▸ AIM OF THE EXERCISE
Search the entries below for the word "asarray" and copy each line that has it.

▸ RECORDS SHOWN

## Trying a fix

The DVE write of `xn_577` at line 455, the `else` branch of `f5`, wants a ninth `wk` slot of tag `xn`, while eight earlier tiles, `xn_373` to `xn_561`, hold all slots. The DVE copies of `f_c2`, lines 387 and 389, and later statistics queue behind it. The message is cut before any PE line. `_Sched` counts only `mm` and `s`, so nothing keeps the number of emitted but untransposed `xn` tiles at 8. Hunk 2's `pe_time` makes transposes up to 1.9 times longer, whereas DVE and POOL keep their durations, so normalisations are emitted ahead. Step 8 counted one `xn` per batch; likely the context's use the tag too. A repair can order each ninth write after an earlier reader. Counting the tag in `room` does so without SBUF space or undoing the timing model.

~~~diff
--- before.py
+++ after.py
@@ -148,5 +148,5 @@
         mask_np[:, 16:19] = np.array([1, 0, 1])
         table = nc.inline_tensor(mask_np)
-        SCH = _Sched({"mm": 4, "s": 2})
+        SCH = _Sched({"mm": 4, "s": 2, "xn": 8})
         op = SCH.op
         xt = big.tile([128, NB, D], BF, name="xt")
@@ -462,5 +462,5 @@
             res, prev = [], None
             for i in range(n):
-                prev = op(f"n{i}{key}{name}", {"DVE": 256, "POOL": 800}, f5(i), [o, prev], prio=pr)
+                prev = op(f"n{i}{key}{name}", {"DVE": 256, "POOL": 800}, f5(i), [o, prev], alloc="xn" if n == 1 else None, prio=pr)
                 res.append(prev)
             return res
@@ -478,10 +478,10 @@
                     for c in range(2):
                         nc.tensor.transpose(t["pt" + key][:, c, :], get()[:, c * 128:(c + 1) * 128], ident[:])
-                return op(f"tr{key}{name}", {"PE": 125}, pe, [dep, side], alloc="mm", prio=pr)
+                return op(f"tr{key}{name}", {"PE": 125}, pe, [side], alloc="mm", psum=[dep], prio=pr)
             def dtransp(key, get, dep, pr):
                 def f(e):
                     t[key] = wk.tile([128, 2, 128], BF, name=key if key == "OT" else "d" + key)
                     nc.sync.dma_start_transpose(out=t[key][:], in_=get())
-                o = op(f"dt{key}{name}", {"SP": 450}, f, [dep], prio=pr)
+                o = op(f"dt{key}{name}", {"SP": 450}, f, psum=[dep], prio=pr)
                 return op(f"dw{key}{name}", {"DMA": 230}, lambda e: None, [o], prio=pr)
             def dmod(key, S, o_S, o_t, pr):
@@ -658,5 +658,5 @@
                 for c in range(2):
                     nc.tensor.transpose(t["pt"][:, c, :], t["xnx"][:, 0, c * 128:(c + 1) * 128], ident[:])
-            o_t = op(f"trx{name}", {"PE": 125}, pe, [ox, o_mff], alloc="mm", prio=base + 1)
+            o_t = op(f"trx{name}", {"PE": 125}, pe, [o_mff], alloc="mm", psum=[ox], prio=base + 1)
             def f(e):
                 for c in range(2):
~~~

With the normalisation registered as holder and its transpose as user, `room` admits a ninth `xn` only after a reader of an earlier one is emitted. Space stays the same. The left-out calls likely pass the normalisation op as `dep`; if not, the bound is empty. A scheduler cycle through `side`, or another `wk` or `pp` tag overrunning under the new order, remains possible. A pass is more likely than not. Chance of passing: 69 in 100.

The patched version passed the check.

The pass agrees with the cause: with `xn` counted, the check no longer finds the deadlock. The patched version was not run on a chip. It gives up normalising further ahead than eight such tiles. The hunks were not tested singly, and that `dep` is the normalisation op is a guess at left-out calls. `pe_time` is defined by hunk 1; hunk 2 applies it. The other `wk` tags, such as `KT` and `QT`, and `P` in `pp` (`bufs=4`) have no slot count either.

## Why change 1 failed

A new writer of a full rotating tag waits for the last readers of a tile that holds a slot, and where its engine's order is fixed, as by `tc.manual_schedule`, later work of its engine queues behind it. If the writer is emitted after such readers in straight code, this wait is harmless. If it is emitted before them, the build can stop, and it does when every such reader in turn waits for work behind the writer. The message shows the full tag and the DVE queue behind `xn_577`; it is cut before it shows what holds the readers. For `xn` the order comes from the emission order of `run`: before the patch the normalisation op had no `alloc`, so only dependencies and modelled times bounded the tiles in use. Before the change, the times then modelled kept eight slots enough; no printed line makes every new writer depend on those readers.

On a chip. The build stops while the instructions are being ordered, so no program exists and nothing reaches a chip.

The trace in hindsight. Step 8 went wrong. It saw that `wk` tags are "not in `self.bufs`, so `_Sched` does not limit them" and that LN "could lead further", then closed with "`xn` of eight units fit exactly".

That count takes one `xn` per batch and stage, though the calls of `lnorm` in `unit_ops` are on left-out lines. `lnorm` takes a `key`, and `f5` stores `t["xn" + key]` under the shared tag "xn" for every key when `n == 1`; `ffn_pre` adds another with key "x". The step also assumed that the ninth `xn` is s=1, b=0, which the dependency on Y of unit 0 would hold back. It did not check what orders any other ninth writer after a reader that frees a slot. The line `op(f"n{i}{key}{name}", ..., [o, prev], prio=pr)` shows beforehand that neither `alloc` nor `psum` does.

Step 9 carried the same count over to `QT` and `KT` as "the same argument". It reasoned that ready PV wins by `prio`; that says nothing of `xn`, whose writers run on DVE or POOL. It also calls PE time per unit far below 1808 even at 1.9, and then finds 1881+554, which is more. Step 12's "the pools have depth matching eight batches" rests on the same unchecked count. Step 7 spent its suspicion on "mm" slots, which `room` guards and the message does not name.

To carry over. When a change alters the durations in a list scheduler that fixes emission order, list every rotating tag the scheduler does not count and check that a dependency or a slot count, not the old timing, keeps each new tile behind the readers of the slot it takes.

==

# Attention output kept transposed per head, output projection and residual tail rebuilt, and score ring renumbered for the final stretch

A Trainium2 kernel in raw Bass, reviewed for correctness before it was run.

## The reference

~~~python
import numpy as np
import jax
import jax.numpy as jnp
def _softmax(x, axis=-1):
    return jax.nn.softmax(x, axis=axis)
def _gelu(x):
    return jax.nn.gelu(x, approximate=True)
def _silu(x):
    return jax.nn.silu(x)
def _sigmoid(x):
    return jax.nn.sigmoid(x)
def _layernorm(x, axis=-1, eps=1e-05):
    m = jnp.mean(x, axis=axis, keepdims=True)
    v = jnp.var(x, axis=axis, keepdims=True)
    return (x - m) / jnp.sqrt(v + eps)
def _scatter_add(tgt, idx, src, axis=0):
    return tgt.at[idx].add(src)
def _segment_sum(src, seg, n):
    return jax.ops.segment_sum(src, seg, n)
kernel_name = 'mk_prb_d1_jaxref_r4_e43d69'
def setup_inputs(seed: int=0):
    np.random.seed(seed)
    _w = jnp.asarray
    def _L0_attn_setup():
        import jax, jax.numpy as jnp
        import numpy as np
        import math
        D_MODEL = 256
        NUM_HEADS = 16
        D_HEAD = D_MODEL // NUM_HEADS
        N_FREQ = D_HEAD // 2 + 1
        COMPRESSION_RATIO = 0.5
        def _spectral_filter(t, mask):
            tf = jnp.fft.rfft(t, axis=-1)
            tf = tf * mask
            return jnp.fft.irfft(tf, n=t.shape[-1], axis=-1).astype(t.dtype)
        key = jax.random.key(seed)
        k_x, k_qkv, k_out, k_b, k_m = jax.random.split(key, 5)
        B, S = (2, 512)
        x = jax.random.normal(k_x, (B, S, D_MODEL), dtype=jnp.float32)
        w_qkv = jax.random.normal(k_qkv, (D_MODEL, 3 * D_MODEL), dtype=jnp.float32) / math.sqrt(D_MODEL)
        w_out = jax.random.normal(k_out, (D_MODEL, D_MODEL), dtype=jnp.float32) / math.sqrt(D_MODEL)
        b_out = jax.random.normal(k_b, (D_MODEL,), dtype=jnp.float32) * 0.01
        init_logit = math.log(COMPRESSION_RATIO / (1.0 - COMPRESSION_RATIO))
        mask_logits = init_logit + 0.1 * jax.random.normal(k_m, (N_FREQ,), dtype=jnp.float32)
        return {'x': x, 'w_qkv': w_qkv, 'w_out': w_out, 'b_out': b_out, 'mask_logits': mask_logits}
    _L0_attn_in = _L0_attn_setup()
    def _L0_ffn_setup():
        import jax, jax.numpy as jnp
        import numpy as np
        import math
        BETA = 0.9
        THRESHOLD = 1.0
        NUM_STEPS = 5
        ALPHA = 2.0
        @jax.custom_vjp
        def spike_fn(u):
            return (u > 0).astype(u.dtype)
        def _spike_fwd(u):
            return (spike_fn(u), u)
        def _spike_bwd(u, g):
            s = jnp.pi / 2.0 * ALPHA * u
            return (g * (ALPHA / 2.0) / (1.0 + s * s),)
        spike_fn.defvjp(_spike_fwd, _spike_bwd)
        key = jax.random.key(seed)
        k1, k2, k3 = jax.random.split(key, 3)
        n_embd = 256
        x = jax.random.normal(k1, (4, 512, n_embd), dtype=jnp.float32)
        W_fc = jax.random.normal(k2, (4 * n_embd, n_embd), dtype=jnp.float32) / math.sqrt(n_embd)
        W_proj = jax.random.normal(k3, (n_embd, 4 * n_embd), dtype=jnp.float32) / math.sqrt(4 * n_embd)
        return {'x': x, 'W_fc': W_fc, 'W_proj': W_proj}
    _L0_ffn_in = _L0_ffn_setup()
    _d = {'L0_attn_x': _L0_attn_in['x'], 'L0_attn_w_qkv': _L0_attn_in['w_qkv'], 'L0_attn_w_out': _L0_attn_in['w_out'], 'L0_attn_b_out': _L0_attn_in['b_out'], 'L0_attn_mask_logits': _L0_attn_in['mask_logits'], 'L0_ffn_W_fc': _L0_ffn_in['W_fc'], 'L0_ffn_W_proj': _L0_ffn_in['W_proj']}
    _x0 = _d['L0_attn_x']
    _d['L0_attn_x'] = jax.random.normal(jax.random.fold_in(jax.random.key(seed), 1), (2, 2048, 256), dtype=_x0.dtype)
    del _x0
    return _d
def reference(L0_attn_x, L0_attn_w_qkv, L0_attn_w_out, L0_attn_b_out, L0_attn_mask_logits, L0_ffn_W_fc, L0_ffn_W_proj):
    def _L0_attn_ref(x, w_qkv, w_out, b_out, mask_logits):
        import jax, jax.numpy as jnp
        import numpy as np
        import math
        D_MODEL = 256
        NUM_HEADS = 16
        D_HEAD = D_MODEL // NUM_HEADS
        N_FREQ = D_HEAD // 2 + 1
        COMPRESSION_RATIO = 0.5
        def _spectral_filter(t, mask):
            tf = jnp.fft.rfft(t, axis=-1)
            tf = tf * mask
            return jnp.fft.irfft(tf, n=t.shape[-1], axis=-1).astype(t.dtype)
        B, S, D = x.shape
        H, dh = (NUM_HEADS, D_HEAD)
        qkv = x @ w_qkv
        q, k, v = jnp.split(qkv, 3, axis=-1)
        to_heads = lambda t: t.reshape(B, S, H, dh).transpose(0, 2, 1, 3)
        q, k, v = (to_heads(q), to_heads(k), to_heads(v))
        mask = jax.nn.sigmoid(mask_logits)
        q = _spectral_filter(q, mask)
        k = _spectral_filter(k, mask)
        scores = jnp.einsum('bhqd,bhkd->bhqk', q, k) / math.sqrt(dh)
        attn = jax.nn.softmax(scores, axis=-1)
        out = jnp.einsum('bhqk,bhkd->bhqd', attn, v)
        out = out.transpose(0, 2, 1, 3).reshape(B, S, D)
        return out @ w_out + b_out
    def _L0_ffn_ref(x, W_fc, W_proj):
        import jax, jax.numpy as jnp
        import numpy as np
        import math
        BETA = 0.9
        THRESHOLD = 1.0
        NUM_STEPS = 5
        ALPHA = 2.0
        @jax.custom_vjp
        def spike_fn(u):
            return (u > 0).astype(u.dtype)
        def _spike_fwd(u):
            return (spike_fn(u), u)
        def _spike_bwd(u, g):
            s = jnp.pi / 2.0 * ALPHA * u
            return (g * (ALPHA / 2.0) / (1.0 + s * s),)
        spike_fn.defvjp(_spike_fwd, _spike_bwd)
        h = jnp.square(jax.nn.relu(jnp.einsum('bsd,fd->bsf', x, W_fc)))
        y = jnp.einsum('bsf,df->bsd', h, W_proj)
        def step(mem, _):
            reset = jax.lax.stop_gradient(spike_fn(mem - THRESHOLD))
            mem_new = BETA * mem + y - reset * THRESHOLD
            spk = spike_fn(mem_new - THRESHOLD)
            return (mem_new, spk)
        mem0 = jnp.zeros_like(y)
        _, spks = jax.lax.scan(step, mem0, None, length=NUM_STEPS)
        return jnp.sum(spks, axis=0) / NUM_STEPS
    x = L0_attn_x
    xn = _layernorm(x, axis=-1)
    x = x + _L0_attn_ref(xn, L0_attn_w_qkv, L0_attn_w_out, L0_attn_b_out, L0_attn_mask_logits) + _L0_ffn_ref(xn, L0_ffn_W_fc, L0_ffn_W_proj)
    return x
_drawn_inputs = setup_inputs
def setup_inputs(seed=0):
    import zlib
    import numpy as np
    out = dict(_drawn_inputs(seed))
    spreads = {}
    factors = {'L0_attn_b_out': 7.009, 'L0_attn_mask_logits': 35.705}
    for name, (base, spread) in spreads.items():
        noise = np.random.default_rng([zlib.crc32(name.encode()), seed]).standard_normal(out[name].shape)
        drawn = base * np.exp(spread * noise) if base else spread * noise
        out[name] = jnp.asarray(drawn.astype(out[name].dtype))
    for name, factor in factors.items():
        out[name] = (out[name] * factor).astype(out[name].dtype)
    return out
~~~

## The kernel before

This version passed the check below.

▸ ANSWER SPACE
    _w = jnp.asarray
        out[name] = jnp.asarray(drawn.astype(out[name].dtype))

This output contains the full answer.